|pretty much all I wanted to do all day|
So I made it through the entire week of work feeling pretty much like a slug. Not quite as dramatic a slowing of all of my physiologic processes as the 9-day water fast
had been but I still definitely felt a strong need to conserve energy while I went about my daily activities. Even sitting at a desk for the second half of the day was taxing; I was slouching in my chair and if I had to rise to grab anything I would practice economy of movement and wait until there were about five more reasons to get up before I begrudgingly lifted my butt off the chair. So this is what it feels like to be lazy and tired all the time. Life would not be worth living.
|preparing to draw blood|
|the dreaded E-4 error message|
Last night, I had more weird dreams about food. This morning I did get through a full gym workout, including swimming. I dragged myself into the pool after my 30 min endurance warm-up on the stationary bike and hour lifting back, shoulders, triceps and core, but after a couple of laps where my arms felt as if they could not possibly push any more water suddenly I went on auto-pilot and really enjoyed the 20 minutes of laps. It seems during this low-carb adaption phase I don't really enjoy working out but if I force myself to get on it I eventually can get through the workout as long as I try and avoid bouts of explosive power. Obviously this is not what I would want to have to face long-term but I'm hoping this will change after a few weeks.
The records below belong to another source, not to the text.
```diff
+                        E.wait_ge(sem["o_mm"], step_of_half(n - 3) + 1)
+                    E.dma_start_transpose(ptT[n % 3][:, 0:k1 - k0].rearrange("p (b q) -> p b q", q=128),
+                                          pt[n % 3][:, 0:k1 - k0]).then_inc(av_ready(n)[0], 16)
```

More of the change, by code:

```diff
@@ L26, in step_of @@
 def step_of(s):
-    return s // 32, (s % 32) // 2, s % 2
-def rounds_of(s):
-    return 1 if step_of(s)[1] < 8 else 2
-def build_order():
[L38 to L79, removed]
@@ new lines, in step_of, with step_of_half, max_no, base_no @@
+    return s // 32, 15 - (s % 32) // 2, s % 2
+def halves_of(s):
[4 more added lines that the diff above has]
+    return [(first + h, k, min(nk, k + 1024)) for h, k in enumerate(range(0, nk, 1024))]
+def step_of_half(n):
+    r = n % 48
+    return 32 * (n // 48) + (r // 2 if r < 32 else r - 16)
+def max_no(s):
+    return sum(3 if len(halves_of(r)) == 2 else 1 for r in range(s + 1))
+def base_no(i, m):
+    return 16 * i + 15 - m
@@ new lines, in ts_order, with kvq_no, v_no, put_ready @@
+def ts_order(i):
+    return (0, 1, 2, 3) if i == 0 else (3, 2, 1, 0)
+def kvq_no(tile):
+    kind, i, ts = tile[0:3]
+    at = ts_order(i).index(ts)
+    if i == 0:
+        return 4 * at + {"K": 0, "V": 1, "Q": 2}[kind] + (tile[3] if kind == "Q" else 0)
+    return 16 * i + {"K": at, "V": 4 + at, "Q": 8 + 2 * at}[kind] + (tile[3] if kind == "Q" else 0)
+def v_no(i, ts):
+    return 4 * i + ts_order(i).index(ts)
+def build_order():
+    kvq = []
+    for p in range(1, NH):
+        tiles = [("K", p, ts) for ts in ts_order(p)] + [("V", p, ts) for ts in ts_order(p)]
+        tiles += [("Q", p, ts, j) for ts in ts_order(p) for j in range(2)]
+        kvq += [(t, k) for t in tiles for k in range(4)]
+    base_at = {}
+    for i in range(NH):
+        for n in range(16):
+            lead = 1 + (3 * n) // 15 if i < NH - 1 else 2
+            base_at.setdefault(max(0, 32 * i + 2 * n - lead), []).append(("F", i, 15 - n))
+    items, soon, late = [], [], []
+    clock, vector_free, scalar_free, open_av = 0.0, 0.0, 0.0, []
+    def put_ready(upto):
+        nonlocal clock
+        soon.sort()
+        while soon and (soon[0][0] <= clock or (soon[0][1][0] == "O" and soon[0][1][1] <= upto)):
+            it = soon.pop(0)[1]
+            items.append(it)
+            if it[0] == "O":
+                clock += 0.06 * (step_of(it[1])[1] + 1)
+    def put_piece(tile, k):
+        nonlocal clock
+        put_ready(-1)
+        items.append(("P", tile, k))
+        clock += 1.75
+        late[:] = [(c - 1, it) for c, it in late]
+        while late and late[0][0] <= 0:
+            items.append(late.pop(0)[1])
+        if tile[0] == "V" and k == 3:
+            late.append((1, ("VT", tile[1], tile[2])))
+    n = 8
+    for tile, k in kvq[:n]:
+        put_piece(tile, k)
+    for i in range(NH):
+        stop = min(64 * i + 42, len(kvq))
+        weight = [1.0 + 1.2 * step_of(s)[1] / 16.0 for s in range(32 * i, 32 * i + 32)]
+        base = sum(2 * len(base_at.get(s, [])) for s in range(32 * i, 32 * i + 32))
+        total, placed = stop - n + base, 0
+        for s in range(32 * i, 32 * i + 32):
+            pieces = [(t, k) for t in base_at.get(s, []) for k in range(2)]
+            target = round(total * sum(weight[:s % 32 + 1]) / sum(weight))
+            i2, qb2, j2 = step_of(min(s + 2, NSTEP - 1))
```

In other news I am having trouble with the Nova Max Plus blood glucose/ketone meter and tonight in my irritible state I called up Nova Customer Service to bitch that I was using two $4 ketone strips every time I tested because the meter was indicating that it had enough blood to perform the test but then halfway through the countdown it gives me an error message that I did not provide enough blood. The first person I talked to was a total idiot and I asked her if she would please put me on the line with a supervisor or someone who was more familiar with the product. This person eventually called me back and I suggested to her that they needed to rewrite the manual that comes with the test kit. Don't mess with me when I am low on glucose and ketones!
My test tonight came out at .1, which is terrible, no wonder today was so rough. I have lost 10 pounds in 5 days though, which is a nice consolation prize, although I'm too tired to care right now.
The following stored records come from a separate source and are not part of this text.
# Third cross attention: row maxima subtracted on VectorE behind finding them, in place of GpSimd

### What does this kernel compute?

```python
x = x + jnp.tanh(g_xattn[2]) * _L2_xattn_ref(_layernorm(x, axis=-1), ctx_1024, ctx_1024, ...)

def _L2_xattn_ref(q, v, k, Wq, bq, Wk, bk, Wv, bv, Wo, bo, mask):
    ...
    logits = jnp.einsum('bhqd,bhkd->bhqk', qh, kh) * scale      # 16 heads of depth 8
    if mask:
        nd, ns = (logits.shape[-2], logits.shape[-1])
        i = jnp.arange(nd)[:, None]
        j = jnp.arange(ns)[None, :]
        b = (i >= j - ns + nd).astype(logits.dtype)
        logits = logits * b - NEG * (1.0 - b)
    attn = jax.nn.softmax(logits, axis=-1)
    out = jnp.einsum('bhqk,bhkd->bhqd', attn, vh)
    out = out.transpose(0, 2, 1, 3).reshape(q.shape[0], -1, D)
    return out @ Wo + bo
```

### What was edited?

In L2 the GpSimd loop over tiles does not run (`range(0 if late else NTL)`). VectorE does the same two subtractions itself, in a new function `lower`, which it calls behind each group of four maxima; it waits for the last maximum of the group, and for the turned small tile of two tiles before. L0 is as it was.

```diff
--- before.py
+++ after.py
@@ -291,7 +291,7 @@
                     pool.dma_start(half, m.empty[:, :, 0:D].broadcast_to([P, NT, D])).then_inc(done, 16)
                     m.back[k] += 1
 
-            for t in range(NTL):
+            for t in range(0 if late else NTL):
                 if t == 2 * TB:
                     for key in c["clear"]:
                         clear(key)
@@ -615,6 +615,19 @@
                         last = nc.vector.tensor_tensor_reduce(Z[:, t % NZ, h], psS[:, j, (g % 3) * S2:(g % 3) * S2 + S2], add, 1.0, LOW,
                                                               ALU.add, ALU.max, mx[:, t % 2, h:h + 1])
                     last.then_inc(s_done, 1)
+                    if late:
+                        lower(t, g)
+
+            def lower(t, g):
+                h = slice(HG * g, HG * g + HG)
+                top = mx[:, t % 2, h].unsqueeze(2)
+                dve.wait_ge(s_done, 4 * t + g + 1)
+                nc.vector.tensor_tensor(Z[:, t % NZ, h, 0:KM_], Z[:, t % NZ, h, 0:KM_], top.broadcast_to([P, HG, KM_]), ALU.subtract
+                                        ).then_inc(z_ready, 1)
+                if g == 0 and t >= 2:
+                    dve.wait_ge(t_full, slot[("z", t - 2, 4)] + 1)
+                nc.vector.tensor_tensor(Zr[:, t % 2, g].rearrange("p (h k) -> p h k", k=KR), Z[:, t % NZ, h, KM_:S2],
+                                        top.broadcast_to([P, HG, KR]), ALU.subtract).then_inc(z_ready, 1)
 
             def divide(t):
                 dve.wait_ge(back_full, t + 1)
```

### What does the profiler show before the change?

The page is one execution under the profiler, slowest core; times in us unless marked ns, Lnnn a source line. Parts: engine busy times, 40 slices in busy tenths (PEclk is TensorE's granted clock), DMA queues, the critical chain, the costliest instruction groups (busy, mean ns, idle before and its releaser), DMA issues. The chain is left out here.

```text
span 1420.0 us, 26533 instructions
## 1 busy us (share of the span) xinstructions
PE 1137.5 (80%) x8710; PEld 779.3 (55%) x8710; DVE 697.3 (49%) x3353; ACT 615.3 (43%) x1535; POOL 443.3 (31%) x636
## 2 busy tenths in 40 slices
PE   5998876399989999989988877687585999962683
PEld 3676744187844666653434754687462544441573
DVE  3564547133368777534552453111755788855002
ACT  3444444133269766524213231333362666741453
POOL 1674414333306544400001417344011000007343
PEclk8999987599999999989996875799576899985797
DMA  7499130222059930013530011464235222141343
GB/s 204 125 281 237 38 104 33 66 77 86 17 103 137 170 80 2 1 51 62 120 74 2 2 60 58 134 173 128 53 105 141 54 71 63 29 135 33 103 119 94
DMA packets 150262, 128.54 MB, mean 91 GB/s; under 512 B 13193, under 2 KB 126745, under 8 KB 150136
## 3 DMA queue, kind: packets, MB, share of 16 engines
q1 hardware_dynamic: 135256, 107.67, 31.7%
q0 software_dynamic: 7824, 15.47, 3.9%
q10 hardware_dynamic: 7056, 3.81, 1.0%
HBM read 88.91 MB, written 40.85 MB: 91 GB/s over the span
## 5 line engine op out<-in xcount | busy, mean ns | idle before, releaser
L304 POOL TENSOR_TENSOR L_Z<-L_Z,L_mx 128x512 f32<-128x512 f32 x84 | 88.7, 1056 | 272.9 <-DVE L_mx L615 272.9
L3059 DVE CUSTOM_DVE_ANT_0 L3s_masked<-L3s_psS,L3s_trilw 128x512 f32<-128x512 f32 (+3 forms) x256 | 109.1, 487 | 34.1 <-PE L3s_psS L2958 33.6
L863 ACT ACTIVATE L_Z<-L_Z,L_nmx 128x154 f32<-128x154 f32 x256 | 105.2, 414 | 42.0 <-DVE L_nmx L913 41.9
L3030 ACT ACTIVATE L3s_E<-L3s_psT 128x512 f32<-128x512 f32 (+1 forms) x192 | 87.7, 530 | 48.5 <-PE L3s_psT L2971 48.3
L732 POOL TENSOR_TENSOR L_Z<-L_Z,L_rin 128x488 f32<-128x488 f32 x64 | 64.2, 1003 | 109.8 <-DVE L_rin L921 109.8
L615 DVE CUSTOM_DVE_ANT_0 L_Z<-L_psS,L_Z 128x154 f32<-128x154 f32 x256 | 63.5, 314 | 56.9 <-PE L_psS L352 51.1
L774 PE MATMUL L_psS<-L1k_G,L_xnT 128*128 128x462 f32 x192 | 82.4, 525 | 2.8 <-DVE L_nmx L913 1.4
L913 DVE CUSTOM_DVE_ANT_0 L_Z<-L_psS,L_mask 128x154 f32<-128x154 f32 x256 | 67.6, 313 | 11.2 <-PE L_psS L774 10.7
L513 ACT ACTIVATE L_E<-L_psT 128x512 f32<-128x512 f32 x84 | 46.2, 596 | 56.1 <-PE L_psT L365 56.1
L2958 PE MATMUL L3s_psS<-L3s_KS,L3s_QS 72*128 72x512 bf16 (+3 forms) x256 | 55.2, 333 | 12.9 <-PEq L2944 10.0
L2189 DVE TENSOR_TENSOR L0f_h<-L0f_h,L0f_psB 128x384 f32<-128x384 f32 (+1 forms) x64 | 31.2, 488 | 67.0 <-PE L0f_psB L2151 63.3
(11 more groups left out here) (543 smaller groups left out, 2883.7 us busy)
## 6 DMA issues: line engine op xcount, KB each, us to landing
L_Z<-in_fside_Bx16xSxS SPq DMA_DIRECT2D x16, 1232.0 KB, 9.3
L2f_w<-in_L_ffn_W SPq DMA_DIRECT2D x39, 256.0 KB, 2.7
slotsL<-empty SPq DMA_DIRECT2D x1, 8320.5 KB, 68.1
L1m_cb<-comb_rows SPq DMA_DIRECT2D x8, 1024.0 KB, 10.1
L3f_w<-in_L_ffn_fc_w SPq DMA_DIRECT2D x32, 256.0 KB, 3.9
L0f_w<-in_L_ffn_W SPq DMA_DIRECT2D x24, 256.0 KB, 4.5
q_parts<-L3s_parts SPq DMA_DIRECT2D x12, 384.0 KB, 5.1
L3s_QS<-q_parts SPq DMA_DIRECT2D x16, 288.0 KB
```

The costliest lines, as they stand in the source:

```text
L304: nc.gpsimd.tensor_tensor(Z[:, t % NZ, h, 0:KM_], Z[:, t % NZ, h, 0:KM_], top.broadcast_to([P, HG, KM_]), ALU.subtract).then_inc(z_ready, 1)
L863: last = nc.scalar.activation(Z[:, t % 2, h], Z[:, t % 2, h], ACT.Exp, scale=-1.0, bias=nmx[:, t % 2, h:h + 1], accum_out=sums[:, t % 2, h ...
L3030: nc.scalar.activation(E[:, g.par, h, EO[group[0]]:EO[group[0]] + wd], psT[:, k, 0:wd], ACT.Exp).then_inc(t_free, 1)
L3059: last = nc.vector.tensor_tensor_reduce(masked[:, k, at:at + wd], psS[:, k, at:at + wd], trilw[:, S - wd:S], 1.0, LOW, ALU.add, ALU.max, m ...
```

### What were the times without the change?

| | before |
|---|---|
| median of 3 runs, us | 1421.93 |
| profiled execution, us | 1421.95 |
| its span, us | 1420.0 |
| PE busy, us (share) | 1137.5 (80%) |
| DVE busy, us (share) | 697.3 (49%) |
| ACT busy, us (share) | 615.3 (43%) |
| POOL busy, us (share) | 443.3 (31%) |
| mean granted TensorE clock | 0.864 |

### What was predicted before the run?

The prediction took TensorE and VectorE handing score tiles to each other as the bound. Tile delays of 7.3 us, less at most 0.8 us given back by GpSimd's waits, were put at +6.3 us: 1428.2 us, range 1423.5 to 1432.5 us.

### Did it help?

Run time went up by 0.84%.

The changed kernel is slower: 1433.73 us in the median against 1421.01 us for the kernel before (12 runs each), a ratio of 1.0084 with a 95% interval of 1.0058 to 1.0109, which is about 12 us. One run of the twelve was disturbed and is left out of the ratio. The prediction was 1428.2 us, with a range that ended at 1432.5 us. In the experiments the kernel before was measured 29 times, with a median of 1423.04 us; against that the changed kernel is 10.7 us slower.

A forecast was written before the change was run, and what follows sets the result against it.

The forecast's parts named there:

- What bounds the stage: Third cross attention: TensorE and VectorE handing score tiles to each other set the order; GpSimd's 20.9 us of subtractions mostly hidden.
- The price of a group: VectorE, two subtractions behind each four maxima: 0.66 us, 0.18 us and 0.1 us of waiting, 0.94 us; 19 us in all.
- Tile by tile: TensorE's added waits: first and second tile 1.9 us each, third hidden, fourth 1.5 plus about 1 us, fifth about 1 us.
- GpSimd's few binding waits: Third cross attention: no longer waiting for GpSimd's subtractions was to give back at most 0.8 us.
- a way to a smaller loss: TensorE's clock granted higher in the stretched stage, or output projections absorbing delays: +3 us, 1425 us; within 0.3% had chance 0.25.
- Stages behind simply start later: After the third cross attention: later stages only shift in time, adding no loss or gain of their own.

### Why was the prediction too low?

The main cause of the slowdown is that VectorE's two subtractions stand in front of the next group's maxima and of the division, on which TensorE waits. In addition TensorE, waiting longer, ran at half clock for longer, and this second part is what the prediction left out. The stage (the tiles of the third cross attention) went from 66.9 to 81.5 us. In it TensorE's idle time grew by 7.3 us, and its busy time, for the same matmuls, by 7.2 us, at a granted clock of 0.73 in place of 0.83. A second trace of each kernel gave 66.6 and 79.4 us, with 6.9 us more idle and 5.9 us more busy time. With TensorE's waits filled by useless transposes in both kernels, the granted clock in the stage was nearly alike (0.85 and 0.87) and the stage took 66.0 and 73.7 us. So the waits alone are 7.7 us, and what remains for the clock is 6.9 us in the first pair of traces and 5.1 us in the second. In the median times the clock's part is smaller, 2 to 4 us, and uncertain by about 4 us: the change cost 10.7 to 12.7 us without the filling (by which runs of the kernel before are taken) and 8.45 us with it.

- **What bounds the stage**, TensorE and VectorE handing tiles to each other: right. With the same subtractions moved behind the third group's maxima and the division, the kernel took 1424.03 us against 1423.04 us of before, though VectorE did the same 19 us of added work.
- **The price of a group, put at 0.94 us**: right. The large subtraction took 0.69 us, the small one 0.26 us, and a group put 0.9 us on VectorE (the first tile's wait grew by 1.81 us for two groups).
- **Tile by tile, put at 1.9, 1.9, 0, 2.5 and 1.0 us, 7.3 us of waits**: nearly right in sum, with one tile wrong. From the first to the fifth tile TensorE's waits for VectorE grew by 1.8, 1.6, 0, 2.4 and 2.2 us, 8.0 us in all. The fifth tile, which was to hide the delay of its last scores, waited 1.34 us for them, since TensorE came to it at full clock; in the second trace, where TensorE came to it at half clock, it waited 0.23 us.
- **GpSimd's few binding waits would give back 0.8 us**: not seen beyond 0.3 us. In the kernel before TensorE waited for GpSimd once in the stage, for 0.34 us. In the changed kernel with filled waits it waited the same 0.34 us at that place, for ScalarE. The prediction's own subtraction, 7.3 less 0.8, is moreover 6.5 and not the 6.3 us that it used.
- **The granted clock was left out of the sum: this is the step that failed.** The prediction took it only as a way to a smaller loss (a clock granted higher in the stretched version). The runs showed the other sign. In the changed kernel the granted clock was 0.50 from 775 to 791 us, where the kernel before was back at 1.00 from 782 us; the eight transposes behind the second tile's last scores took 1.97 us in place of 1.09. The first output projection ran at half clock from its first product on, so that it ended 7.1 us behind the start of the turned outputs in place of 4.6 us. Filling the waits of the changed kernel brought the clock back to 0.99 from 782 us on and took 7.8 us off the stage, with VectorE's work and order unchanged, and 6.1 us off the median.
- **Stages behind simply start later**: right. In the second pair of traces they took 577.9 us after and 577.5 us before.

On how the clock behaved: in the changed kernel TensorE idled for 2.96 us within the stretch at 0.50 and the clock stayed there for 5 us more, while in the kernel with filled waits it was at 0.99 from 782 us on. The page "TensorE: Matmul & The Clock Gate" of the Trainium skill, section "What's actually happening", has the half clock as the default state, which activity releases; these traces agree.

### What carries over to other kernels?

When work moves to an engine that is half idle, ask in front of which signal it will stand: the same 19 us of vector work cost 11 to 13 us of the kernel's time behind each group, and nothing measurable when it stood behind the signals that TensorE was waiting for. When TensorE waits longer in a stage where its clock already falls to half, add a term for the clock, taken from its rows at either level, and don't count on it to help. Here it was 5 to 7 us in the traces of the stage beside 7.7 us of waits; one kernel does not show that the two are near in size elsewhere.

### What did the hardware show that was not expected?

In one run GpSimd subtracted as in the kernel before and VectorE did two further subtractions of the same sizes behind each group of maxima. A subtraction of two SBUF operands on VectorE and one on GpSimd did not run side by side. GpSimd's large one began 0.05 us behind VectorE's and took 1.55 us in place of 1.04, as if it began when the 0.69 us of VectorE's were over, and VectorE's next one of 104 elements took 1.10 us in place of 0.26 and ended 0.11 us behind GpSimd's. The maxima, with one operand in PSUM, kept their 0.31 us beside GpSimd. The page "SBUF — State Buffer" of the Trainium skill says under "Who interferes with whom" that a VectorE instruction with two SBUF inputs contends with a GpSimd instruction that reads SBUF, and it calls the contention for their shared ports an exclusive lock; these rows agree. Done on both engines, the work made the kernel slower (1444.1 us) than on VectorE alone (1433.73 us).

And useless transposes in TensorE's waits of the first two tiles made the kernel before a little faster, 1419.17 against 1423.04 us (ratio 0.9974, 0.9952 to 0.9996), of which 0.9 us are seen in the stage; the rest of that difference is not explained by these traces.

Tomorrow is Saturday when I would normally go on a 3-4 hour road ride, and most of the time I am up front pulling pretty much the entire four hours. I knew that was not going to be possible tomorrow, so I decided to ride by myself and see how long I could suffer through it. In the meantime I have been continuing my research on ketogenic diets, and it seems that while it is generally accepted that you can do moderate intensity exercise on a low-carb diet, the experts certainly disagree as to whether or not there is any evidence that an endurance athlete who performs sports or events where there are sustained periods of intensity over lactate threshold (which require the anaerobic energy system) will be able to eventually adapt to the diet and not see a decrease in performance at those times. As I mentioned in the previous post
, Phinney's elite cyclists were only tested at 65% of VO2 Max. Bob Seebohar
recommends off-season fuel partitioning strategies minimizing the intake of dietary carbohydrate as well as strict adherence to training at no higher than endurance pace during the off-season to increase metabolic efficiency, which he defines as the ability to utilize fat to fuel exercise at increasing intensities, but he states that during pre-season training when intensity ramps up and during the race season itself, carbohydrate should be increased in order to fuel those increased anaerobic energy needs. Loren Cordain
in The Paleo Diet for Athletes
recommends fueling with carbs before and after exercise, but keeping carbs low at other times in order to allow the body to adapt to using fat as fuel for when you are not exercising.
Anthony Colpo, an independent researcher and cyclist who has written the books The Fat Loss Bible
and The Great Cholesterol Con,
wrote an article on his blog eviscerating the current research supporting a ketogenic diet for endurance athletes here
, and it's a good read if you appreciate a man with a strong opinion who backs it up with strong science. While I agree with him that there is no way I can train and race without carbs if I want to have optimal performance, there is another option that bodybuilders have been practicing for years called the Cyclical Ketogenic Diet
, or CKD for short. Typically on this plan you eat low-carb or no-carb from Sunday to Friday and then Saturday you enter what is called the carbohydrate loading phase or the "Carb-Up" to replenish your glycogen stores to fuel you through your harder workouts. This could be an option for me once I am finished with this Semi-Elemental Foodless Fortnight. I may have to change my training schedule a bit but I am willing to give it a try if it means I can still ride and train hard when I need to, but still maintain the benefits of keto-adaption. I am not willing to suffer impaired performance all week, however, since my hard workouts are interspersed throughout so what can I say? This is all pretty new territory for me so this Great Experiment will continue along with more research. All bets are off until I am keto-adapted, because my brain is just not functioning at optimal levels for the time being.